После случайной, в гневе сорвавшейся реплики классной руководительницы, вдруг припомнившей ему старые дела, Акила впал в уныние, вязкое, тяжелое состояние. Ни управлять собою, ни предвидеть последствия своих поступков он уже не мог. Он случайно оказался в доме у Карандаша, когда туда прибежал злой, лохматый Шнырик и предложил укрыться на даче, пожить без школы, без взрослых, без тревог.
Акила подчинился автоматически. Написал записку матери: «Мама, ты не волнуйся, я убежал потому, что поссорился с учительницей. Хочу пожить один, в милицию не заявляй». Потом сложил в портфель фонарик, спички, два пакета с югославским супом, хлеб и соль в спичечной коробке, немножко бензина в бутылке, чтобы разжечь печь. Собираясь, он чувствовал, что на даче главные заботы лягут на него. Так и вышло. Шнырик-то ни нарезать лучины, ни поколоть дрова не умел, а Карандаш, едва Шнырик отворил дверь, сразу улегся и поднялся только, когда нагрелась печка и вскипел чай.
— Ну, Акила, быстрей толкай!
— Я что, ишак? Давай вместе.
— Не злись, у меня рука болит,— оправдался Шнырик.
— Что, от папаши влетело?—усмехнулся Карандаш, как обычно будто радуясь чужой беде.
— Да Вишняков... Как дурак, после уроков кулаками размахался... Он вообще что-то больно коро- литься стал. Кому нужен его паршивый портфель? Был бы кейс, как у Гришая...
— А кто его портфель свистнул? — заинтересовался Карандаш, видно, уже сообразив, что Шнырик знает про это больше, чем говорит.
— Я что, Шерлок Холмс?
Шнырик завелся, принялся ругать Вишнякова, переживая, что Карандаш все превращает в шутку и не горит к Вадику такой же неприязнью, какую Шнырик питал сам.
— Ну, заплакал!—Карандаш зевнул.— А журнал кто взял? Тоже ты? — как бы в шутку осведомился он.
— Я? — Шнырик вытаращил глаза.
— Не папа же римский его из учительской увел?
— Ясное дело, но мне-то зачем? У меня там ни одной двоечки нет. Это Акиле смысл есть.
— Долго думал?—Акила нахмурился и обиженно засопел.
Когда они бывали втроем и Карандаш начинал посмеиваться над Шныриком, тот всегда старался увернуться, перевести его внимание на Акилу. В такие минуты Шнырик был смешон и противен. Но Акила все равно терпел его.
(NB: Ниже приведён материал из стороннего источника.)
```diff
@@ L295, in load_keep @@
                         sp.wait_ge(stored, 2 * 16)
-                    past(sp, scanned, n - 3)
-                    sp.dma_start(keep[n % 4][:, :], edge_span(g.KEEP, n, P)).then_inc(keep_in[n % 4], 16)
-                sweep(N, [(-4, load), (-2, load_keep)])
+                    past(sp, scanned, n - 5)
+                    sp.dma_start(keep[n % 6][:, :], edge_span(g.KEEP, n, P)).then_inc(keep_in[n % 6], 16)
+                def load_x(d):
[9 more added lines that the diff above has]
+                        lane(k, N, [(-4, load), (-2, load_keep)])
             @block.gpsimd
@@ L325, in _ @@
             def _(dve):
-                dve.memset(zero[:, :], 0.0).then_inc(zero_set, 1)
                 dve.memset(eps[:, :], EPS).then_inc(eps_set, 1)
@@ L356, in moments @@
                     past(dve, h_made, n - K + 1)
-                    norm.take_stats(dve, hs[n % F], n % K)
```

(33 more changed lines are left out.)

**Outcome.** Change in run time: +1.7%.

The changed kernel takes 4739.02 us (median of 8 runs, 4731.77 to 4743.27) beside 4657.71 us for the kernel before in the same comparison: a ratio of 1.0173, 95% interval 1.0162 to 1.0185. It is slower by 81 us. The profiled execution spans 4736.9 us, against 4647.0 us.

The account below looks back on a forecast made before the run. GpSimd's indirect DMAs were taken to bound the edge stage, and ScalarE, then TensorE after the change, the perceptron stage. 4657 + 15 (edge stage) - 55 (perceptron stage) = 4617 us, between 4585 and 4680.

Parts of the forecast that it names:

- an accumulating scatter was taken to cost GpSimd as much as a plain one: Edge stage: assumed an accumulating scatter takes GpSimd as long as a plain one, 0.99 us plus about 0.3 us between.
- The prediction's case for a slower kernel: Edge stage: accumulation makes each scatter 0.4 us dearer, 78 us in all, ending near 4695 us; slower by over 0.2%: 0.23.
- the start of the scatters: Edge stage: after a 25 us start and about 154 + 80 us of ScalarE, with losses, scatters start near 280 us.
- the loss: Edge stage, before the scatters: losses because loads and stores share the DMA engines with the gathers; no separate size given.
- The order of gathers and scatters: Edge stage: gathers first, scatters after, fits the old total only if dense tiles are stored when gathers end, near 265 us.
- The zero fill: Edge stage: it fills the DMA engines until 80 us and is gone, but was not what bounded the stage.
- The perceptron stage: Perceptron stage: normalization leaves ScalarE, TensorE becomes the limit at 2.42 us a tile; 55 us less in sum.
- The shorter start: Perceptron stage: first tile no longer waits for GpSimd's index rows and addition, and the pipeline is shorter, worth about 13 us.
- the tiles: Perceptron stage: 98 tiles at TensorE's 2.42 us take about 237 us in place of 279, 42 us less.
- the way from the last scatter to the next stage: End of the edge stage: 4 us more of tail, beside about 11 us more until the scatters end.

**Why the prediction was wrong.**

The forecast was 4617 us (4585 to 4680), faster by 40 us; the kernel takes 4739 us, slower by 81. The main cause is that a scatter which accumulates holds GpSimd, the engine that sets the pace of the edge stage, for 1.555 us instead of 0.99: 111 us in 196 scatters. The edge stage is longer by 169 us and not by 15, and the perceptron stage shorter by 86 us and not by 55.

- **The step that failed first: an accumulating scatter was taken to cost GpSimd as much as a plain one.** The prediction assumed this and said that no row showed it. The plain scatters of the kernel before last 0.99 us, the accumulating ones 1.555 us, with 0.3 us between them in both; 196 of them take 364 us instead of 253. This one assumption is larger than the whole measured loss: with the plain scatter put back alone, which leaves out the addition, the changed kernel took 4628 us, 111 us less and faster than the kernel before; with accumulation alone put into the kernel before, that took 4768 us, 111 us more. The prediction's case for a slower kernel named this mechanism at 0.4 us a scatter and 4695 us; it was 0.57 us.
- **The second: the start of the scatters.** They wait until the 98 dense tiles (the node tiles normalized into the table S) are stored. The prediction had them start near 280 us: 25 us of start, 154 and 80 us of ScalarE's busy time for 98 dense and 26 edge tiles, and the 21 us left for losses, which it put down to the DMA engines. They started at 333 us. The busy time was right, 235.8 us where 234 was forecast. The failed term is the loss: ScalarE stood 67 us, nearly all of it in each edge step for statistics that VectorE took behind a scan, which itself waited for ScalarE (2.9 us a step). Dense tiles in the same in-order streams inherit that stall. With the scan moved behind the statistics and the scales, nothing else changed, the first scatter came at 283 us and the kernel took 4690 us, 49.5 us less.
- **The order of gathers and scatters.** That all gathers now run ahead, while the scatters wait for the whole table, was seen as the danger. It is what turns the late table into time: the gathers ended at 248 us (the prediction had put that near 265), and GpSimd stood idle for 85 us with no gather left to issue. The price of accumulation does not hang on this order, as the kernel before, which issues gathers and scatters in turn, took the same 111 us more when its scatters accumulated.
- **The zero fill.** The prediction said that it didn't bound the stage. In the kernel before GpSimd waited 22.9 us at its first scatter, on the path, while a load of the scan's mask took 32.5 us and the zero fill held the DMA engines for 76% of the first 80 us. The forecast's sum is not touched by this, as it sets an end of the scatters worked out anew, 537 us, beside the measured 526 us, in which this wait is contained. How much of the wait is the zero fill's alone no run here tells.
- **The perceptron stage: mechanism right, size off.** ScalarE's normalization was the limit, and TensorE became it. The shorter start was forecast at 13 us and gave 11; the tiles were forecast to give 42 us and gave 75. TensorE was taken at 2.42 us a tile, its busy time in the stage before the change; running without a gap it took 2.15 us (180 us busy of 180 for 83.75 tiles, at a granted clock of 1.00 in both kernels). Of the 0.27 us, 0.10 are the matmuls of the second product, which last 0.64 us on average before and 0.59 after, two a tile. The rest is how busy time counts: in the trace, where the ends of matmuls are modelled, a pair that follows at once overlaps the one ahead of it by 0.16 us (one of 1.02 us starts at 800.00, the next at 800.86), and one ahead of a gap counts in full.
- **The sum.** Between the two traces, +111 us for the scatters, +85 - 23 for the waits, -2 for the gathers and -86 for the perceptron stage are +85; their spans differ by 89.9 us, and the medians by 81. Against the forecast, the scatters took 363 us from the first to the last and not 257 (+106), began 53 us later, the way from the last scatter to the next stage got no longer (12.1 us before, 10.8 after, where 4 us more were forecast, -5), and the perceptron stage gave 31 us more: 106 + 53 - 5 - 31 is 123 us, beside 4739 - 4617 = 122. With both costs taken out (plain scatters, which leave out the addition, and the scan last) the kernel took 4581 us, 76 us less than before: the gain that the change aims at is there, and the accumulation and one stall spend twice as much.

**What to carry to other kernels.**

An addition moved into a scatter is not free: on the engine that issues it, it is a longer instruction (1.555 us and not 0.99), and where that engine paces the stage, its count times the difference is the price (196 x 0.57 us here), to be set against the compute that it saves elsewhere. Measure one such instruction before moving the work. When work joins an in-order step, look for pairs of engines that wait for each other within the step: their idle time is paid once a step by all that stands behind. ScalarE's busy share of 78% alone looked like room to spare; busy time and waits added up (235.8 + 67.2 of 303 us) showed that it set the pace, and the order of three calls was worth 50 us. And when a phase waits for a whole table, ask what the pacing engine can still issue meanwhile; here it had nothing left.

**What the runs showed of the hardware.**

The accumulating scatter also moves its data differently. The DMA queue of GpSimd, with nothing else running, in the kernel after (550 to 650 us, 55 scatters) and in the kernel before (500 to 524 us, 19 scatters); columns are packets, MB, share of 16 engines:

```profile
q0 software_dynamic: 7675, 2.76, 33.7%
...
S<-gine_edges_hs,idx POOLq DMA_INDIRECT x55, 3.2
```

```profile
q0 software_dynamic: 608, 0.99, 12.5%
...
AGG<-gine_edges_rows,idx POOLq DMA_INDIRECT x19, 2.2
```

Из-за рыбок, наверное, не рвал со Шныриком, несмотря на обиды.
Рыбки — красные, золотые — неподвижно висели в изумрудной подсвеченной воде аквариума. Волшебные, нежные и невесомые... Огромными черными точками глаз приближались они к прозрачному стеклу аквариума и, едва заметно колыхнув хвостом, скользили вниз на дно...
Шнырик хвастался своими рыбками, переводил каждую из них на рубли — они, должно быть, и в самом деле стоили недешево.